CM2020 23. Cette semaine, dans lisant l’actualité, je suis tombé sur le témoignage d’une femme trentenaire qui alors qu’elle avait grimpé les échelons pour atteindre un poste à responsabilité au sein d’une organisation humanitaire, a décidé de tout plaquer. 

Pleine de zèle et de convictions, cette femme avait été sur le terrain en Syrie et en Turquie, dans ces camps de réfugiés où les ONG se mobilisent pour que les conditions de vies soient le plus décentes possibles. Or sur le terrain, cette femme a aussi été confrontée à des rivalités entre ONG, à des rapports de force avec les instances politiques… Des rivalités et des rapports de force qui l’ont désillusionnée.  

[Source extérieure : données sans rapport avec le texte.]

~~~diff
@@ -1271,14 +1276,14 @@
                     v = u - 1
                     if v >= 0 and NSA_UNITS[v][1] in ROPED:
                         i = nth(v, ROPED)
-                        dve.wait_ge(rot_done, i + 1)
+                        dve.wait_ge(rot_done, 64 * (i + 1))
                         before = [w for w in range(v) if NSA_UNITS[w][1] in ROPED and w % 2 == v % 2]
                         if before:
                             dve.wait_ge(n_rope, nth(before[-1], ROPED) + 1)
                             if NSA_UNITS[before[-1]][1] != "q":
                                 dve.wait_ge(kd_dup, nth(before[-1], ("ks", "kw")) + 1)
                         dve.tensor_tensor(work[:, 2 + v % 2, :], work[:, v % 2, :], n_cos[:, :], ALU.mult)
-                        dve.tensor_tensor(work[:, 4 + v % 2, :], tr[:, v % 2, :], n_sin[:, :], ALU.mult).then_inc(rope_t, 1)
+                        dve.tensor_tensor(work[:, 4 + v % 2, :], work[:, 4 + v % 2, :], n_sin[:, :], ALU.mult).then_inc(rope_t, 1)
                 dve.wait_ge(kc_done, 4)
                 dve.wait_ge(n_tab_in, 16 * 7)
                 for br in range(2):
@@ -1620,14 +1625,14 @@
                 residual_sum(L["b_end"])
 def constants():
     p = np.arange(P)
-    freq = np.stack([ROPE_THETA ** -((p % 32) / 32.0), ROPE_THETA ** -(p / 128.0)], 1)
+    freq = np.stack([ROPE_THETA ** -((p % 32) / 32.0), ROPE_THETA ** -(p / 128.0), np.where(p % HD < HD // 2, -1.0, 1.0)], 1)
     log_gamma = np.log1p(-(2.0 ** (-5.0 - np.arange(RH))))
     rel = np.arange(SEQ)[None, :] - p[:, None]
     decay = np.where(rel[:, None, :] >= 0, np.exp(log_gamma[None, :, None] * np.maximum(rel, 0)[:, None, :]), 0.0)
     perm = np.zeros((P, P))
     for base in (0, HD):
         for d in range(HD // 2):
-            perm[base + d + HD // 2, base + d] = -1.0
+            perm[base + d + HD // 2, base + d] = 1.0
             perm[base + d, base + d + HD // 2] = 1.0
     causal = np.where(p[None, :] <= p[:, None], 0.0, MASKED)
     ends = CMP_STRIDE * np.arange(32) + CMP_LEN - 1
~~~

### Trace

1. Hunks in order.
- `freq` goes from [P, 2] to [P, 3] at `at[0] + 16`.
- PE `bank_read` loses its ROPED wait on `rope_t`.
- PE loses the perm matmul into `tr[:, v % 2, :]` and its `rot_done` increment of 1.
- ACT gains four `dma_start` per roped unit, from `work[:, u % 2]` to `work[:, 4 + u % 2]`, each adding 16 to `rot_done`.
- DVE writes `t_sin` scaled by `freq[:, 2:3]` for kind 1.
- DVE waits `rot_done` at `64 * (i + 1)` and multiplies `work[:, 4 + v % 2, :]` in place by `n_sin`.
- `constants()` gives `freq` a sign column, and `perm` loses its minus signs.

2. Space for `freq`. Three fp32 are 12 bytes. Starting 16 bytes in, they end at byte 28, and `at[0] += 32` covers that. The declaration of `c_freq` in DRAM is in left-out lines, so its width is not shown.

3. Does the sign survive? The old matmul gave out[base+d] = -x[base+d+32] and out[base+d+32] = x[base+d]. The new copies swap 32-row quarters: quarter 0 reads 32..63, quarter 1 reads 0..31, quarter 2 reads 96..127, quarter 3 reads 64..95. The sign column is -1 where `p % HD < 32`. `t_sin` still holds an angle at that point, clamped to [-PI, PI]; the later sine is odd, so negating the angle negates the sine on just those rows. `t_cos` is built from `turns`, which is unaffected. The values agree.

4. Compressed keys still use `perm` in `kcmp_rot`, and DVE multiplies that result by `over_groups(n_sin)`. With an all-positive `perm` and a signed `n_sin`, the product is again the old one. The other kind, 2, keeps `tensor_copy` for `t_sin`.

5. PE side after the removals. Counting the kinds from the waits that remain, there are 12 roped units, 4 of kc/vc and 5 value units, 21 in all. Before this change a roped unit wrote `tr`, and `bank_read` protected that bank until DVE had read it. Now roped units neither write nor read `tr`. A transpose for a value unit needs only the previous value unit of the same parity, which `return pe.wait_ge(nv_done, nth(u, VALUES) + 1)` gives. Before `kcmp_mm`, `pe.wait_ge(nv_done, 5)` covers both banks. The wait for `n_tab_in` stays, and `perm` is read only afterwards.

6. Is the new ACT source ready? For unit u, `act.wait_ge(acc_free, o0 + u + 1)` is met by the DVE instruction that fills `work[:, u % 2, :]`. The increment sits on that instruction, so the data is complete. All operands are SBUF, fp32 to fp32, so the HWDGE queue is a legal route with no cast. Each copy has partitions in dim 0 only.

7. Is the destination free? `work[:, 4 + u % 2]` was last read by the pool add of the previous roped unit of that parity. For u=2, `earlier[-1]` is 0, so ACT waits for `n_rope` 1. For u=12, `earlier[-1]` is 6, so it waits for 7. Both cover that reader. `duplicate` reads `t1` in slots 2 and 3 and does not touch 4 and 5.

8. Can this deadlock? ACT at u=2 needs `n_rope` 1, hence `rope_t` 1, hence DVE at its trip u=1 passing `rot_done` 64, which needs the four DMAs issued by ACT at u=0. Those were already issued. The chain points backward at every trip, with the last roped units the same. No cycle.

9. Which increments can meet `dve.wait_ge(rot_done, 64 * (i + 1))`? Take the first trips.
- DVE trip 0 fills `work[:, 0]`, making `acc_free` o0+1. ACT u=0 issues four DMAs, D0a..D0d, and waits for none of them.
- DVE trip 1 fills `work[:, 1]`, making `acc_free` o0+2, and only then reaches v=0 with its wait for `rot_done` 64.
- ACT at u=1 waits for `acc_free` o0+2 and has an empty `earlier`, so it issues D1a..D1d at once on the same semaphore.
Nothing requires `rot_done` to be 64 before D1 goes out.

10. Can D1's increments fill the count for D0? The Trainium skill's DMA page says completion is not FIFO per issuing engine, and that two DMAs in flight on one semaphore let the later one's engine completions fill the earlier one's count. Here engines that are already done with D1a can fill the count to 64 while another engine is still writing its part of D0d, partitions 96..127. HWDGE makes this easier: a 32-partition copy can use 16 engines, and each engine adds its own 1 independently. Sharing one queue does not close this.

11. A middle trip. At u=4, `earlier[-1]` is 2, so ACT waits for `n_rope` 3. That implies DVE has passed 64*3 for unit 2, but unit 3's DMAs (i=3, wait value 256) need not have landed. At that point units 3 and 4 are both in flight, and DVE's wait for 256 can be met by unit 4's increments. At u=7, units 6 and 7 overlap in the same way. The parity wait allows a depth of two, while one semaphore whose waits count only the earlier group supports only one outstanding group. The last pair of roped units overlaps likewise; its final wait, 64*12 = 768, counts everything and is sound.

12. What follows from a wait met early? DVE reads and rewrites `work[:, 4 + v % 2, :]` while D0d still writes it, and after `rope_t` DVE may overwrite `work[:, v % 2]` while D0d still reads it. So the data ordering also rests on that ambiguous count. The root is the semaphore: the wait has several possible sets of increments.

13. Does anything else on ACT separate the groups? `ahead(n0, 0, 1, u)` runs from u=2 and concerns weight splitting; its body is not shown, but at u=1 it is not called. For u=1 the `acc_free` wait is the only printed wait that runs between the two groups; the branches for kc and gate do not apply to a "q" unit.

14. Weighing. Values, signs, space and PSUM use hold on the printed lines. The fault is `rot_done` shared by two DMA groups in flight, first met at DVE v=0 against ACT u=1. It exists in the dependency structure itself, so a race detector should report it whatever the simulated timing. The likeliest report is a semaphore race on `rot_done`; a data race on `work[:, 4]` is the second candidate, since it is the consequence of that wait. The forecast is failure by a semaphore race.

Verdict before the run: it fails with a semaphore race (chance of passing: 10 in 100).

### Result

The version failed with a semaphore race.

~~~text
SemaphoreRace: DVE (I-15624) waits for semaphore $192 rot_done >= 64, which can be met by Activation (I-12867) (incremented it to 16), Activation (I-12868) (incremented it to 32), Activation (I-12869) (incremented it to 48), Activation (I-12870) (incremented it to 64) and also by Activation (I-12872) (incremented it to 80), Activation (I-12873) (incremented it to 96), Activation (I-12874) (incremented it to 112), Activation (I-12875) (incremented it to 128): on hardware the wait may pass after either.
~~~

Pour expliquer son choix de quitter ses responsabilités, cette femme écrivait : « Je ne critique pas l’idée de fond derrière l’humanitaire ; je remets en cause certaines dynamiques nuisibles. Tout cela m’a laissée avec du vide et une question angoissante : si pour moi l’humanitaire a perdu son sens, où est-ce que je vais en trouver ? Comment faire quelque chose qui aide vraiment les gens, dans un environnement respectueux et bienveillant, sans repartir dans une course ambitieuse et déshumanisante ? »

Au fond, les contextes ont beau être totalement différents. Cette femme fait la même expérience que le prophète Elie. Celle de la perte de sens de ce qui a été le moteur de leur engagement. 

Le sens n’est plus dans l’humanitaire. Le sens n’est plus dans le zèle et le feu

4. Mais alors où est-il ce sens ? Comment le retrouver ? Pour répondre à ces questions essentielles, intéressons-nous à la suite du récit biblique d’Elie. 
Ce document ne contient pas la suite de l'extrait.